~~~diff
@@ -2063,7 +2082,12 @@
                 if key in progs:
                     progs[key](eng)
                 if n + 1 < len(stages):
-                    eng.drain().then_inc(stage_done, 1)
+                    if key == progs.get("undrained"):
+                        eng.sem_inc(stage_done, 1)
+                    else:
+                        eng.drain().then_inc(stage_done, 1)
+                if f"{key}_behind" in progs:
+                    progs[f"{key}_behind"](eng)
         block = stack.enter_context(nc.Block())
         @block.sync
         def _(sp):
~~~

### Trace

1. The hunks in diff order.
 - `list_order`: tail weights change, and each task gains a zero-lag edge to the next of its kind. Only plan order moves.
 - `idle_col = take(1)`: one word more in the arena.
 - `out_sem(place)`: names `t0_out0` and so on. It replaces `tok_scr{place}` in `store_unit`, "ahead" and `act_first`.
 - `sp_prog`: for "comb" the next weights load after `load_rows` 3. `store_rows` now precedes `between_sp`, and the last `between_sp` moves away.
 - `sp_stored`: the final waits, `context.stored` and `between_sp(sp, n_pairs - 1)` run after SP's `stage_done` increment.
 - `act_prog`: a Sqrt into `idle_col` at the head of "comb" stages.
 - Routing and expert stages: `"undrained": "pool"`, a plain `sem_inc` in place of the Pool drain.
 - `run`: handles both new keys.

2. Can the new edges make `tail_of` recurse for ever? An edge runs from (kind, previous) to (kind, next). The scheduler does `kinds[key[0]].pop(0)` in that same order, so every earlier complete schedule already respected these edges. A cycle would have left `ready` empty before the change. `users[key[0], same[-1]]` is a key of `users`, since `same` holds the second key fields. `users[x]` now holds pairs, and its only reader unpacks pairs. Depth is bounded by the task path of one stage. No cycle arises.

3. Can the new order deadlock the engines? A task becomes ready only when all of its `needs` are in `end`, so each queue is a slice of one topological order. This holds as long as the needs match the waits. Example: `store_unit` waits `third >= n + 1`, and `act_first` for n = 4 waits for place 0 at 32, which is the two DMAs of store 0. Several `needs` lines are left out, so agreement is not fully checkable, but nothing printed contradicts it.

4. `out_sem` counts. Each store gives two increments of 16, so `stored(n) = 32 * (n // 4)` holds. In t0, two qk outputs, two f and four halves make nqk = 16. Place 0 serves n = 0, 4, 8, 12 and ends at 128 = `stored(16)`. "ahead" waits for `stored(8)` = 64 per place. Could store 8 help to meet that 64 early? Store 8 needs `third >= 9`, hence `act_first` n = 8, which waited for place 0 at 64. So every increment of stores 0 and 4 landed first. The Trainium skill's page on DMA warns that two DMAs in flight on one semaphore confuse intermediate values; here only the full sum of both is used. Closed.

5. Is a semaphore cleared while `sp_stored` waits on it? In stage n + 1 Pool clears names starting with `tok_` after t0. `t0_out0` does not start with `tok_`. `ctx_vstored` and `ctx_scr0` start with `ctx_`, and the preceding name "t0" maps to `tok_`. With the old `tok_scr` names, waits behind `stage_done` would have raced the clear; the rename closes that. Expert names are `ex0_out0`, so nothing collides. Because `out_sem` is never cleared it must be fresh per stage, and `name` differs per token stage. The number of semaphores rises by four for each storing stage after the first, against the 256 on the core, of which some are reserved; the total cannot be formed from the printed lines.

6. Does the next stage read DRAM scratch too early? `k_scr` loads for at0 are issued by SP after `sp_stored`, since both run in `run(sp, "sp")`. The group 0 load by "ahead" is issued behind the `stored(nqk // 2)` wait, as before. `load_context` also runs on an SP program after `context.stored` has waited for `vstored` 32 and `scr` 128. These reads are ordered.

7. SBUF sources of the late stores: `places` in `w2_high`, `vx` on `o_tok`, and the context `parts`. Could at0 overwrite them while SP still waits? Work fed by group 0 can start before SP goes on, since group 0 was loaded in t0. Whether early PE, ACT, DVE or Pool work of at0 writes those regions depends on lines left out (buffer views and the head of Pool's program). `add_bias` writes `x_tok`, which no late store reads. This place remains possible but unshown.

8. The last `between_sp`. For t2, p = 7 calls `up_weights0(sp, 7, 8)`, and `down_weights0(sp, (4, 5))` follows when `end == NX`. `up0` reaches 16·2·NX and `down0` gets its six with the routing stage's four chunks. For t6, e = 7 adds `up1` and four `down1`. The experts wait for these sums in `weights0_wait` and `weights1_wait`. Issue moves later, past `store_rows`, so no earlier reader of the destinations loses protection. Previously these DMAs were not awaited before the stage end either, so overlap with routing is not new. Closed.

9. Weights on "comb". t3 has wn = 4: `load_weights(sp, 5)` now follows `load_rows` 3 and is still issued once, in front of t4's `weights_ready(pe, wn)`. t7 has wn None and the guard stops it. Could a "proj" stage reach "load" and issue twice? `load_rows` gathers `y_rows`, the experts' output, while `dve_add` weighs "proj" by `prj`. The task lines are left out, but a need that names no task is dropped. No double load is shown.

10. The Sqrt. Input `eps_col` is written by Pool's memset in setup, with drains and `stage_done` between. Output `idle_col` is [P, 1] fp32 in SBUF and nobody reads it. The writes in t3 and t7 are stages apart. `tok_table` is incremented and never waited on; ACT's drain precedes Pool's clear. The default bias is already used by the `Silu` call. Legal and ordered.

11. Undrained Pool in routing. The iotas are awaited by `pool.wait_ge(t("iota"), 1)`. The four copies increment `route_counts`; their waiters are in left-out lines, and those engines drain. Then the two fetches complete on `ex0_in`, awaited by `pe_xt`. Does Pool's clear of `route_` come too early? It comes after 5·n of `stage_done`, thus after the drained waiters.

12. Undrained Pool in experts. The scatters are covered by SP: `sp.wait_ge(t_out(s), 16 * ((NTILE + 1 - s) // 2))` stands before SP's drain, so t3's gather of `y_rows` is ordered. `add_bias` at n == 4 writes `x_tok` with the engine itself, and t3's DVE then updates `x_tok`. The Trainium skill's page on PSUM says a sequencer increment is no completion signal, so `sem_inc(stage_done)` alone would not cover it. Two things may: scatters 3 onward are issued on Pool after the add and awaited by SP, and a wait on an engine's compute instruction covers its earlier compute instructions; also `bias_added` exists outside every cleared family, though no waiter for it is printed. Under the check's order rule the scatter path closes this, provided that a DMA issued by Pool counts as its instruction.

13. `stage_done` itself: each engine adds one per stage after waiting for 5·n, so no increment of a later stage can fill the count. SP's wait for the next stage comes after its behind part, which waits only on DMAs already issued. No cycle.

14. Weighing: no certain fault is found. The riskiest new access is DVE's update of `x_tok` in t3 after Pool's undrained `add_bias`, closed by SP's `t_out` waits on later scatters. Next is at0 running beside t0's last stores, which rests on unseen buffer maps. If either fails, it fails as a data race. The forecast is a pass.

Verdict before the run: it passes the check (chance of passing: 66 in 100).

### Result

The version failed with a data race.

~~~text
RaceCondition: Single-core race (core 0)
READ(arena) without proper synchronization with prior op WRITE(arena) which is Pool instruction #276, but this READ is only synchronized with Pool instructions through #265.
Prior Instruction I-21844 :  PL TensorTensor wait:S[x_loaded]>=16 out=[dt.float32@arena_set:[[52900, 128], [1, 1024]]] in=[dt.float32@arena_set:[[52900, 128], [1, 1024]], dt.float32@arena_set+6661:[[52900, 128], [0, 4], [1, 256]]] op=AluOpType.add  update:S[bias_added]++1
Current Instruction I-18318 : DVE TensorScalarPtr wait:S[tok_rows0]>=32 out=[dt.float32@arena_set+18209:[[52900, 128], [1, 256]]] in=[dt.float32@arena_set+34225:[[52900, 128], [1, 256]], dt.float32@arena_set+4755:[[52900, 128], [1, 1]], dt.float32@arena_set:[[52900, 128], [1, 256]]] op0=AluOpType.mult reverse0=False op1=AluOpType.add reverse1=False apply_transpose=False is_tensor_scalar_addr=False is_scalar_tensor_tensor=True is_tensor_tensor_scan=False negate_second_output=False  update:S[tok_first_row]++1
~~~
********
Write out only the lines that run from the line containing "on. It replaces" through the line containing "both new keys.", both included, exactly as they appear above.

 - `out_sem(place)`: names `t0_out0` and so on. It replaces `tok_scr{place}` in `store_unit`, "ahead" and `act_first`.
 - `sp_prog`: for "comb" the next weights load after `load_rows` 3. `store_rows` now precedes `between_sp`, and the last `between_sp` moves away.
 - `sp_stored`: the final waits, `context.stored` and `between_sp(sp, n_pairs - 1)` run after SP's `stage_done` increment.
 - `act_prog`: a Sqrt into `idle_col` at the head of "comb" stages.
 - Routing and expert stages: `"undrained": "pool"`, a plain `sem_inc` in place of the Pool drain.
 - `run`: handles both new keys.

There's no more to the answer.